[Material provided Boundary: Start]

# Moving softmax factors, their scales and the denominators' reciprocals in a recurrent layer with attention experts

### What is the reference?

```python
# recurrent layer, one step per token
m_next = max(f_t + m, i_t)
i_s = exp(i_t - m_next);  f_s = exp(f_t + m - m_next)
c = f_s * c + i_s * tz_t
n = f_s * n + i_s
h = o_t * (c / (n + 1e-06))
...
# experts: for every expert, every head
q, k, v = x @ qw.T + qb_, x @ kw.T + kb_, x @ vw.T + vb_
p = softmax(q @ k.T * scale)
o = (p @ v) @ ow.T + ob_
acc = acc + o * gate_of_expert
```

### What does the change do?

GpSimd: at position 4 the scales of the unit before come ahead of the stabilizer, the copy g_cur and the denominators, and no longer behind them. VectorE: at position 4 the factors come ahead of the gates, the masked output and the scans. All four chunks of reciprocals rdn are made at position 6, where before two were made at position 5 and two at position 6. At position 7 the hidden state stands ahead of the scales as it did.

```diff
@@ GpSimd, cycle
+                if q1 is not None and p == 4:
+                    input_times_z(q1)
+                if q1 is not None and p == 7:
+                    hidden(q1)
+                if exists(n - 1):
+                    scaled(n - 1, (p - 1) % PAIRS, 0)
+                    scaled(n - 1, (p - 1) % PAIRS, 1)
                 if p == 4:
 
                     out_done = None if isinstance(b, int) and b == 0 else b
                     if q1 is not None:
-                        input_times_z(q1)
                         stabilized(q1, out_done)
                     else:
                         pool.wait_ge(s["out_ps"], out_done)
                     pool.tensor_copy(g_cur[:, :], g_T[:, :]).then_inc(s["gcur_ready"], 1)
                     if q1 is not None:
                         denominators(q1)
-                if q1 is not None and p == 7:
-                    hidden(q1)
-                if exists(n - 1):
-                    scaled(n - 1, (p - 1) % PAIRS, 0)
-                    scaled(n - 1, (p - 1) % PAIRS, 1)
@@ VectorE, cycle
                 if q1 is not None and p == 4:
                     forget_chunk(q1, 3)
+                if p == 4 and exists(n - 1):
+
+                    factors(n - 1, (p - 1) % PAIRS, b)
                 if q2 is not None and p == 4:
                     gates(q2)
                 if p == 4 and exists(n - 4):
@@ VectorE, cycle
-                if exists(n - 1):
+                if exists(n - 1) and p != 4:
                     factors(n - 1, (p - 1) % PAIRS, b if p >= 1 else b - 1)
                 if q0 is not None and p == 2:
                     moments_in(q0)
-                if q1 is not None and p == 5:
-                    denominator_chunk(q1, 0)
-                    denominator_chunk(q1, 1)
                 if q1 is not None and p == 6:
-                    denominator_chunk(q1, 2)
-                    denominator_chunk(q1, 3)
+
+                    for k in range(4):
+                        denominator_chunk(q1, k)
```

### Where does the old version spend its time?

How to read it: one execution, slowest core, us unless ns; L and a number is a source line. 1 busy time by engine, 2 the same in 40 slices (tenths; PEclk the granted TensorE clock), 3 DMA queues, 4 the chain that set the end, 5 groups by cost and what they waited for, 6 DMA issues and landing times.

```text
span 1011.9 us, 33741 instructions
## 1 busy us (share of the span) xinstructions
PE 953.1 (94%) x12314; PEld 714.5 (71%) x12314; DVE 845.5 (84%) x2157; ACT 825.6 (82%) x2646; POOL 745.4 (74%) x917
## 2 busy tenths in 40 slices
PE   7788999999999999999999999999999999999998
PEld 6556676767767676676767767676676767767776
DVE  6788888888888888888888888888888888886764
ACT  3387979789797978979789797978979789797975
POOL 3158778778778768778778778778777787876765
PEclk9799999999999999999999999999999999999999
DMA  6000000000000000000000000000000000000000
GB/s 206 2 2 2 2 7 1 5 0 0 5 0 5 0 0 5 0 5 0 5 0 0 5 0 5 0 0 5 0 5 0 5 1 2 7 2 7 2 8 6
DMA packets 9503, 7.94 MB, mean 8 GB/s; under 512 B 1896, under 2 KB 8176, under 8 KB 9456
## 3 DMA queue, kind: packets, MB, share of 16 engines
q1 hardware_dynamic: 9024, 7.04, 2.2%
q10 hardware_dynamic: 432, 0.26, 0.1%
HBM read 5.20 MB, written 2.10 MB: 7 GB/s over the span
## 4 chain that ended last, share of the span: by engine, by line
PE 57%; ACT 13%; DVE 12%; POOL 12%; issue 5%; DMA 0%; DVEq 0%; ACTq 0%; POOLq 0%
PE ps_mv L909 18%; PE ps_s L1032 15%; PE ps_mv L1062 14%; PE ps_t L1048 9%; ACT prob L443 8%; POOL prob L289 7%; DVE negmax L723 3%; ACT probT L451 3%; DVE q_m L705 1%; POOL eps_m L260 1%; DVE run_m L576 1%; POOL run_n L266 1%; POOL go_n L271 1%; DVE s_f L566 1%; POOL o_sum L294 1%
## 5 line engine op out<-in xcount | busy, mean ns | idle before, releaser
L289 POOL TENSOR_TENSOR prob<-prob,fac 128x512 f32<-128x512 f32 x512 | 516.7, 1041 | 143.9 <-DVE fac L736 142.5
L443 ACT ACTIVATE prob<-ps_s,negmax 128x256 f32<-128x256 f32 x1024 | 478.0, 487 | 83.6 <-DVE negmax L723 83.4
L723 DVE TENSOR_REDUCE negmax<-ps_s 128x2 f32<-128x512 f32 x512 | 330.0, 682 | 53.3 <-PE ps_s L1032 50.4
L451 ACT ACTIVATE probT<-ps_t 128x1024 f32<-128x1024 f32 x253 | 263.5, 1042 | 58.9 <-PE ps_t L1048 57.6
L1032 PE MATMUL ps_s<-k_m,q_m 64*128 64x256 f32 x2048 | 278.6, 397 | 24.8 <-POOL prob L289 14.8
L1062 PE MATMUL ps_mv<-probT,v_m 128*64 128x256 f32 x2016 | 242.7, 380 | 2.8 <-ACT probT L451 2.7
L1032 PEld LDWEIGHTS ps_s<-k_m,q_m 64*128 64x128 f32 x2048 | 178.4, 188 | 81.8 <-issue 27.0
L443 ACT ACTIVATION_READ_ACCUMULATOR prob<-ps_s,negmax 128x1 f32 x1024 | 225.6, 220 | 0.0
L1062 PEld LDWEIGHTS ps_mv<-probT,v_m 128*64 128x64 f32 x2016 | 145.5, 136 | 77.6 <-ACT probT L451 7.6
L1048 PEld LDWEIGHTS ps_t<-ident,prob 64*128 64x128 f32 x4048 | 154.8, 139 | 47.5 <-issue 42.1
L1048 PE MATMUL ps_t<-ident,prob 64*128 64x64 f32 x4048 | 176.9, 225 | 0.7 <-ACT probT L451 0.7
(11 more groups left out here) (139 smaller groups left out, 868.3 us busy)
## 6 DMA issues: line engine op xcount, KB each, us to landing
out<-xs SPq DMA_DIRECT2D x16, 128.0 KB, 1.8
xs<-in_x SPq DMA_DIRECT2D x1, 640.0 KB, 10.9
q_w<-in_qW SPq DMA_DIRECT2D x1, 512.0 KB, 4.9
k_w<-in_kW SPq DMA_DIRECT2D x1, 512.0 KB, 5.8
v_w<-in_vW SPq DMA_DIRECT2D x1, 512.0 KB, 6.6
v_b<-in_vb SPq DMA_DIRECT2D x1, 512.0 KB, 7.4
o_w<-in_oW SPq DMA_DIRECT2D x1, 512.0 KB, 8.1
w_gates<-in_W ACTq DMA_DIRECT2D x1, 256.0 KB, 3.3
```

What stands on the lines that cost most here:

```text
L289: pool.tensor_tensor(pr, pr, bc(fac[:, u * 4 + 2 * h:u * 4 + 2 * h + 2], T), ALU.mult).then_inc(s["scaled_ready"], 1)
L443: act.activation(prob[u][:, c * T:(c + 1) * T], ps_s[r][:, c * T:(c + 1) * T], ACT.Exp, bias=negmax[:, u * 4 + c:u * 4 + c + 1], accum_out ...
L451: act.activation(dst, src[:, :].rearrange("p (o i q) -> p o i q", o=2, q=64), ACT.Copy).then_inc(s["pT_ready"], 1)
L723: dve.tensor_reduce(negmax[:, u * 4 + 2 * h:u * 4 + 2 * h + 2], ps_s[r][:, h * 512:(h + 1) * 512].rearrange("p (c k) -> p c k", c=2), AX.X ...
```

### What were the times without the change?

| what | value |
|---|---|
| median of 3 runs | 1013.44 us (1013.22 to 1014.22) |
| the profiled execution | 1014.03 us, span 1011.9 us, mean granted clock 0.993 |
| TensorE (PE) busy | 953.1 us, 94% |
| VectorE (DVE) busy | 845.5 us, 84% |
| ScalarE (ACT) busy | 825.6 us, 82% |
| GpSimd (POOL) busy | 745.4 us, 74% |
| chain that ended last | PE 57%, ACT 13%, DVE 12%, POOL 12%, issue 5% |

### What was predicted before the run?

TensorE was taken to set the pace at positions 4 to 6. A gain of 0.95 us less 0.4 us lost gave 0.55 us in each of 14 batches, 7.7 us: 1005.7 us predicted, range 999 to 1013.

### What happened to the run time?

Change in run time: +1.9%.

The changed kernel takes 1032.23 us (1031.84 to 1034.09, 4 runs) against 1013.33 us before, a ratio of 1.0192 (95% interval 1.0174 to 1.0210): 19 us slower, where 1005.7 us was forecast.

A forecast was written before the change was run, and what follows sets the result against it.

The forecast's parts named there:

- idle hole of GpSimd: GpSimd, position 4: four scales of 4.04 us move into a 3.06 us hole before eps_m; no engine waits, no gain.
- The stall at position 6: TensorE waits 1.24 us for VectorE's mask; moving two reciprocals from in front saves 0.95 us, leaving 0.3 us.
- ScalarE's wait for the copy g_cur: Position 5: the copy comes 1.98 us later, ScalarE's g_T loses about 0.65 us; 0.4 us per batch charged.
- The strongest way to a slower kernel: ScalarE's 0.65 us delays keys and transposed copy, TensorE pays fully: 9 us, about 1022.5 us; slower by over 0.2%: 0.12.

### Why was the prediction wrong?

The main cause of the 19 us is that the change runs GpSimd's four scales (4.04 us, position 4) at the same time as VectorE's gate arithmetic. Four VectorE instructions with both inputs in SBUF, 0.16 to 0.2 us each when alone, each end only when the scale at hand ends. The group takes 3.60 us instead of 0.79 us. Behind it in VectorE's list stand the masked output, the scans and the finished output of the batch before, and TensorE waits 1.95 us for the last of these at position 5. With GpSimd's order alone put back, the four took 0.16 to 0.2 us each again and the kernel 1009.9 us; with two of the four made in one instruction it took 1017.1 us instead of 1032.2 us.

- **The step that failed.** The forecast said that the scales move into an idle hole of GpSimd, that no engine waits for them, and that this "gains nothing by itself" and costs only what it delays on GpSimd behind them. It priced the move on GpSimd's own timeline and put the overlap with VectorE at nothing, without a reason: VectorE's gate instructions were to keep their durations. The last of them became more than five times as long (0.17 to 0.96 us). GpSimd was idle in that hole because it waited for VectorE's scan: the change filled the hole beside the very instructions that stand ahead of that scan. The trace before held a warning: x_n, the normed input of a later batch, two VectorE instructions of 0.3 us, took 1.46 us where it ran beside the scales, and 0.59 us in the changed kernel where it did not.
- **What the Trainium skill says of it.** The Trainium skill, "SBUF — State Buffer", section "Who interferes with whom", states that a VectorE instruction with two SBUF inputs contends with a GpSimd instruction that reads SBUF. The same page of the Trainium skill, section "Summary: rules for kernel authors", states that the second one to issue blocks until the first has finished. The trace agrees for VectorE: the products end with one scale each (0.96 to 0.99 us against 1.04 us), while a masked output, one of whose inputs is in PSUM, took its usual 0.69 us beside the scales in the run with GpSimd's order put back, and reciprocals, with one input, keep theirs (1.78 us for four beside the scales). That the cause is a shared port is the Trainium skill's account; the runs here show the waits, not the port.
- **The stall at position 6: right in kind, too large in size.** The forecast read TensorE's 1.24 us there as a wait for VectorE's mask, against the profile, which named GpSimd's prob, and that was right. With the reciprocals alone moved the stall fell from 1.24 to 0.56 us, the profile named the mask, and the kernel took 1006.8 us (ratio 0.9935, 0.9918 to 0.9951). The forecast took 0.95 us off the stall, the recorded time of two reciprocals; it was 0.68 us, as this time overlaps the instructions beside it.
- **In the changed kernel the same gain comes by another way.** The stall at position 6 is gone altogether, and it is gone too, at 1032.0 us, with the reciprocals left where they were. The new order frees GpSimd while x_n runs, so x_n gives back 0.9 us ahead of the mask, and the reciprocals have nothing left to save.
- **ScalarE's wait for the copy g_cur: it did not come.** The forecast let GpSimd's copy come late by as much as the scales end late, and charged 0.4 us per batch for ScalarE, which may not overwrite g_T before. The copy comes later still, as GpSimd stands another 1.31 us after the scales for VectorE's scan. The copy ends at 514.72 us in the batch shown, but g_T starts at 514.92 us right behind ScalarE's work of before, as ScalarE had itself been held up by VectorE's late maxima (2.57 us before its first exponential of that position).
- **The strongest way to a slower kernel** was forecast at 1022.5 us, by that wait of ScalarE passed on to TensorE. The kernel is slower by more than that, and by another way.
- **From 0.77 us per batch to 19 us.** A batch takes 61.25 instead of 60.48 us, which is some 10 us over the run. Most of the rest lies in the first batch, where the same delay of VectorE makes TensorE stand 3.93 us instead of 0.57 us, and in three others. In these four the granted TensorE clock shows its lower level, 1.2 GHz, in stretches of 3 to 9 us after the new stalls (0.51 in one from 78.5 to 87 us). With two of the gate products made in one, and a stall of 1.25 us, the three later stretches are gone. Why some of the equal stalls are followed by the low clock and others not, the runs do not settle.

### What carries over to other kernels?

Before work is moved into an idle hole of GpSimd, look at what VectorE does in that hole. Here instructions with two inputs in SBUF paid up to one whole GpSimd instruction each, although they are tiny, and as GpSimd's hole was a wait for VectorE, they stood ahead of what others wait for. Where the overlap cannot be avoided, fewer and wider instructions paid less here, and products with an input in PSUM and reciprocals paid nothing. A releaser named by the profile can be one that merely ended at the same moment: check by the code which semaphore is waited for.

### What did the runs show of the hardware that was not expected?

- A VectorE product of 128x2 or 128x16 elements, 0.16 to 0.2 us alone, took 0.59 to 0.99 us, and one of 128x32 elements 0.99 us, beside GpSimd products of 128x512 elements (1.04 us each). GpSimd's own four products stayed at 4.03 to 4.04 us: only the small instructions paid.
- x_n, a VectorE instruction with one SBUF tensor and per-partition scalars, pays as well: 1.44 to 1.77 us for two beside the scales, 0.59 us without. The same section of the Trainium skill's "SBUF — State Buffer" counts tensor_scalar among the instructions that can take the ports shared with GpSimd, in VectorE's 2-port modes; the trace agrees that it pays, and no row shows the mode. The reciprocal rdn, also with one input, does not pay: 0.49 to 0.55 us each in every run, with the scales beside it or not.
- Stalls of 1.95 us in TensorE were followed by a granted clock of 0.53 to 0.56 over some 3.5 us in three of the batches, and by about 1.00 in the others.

[Material provided Boundary: End]

_Exercise brief_
Where a line of the records above holds the word "followed", copy that line.

_The completed task_
- **From 0.77 us per batch to 19 us.** A batch takes 61.25 instead of 60.48 us, which is some 10 us over the run. Most of the rest lies in the first batch, where the same delay of VectorE makes TensorE stand 3.93 us instead of 0.57 us, and in three others. In these four the granted TensorE clock shows its lower level, 1.2 GHz, in stretches of 3 to 9 us after the new stalls (0.51 in one from 78.5 to 87 us). With two of the gate products made in one, and a stall of 1.25 us, the three later stretches are gone. Why some of the equal stalls are followed by the low clock and others not, the runs do not settle.
- Stalls of 1.95 us in TensorE were followed by a granted clock of 0.53 to 0.56 over some 3.5 us in three of the batches, and by about 1.00 in the others.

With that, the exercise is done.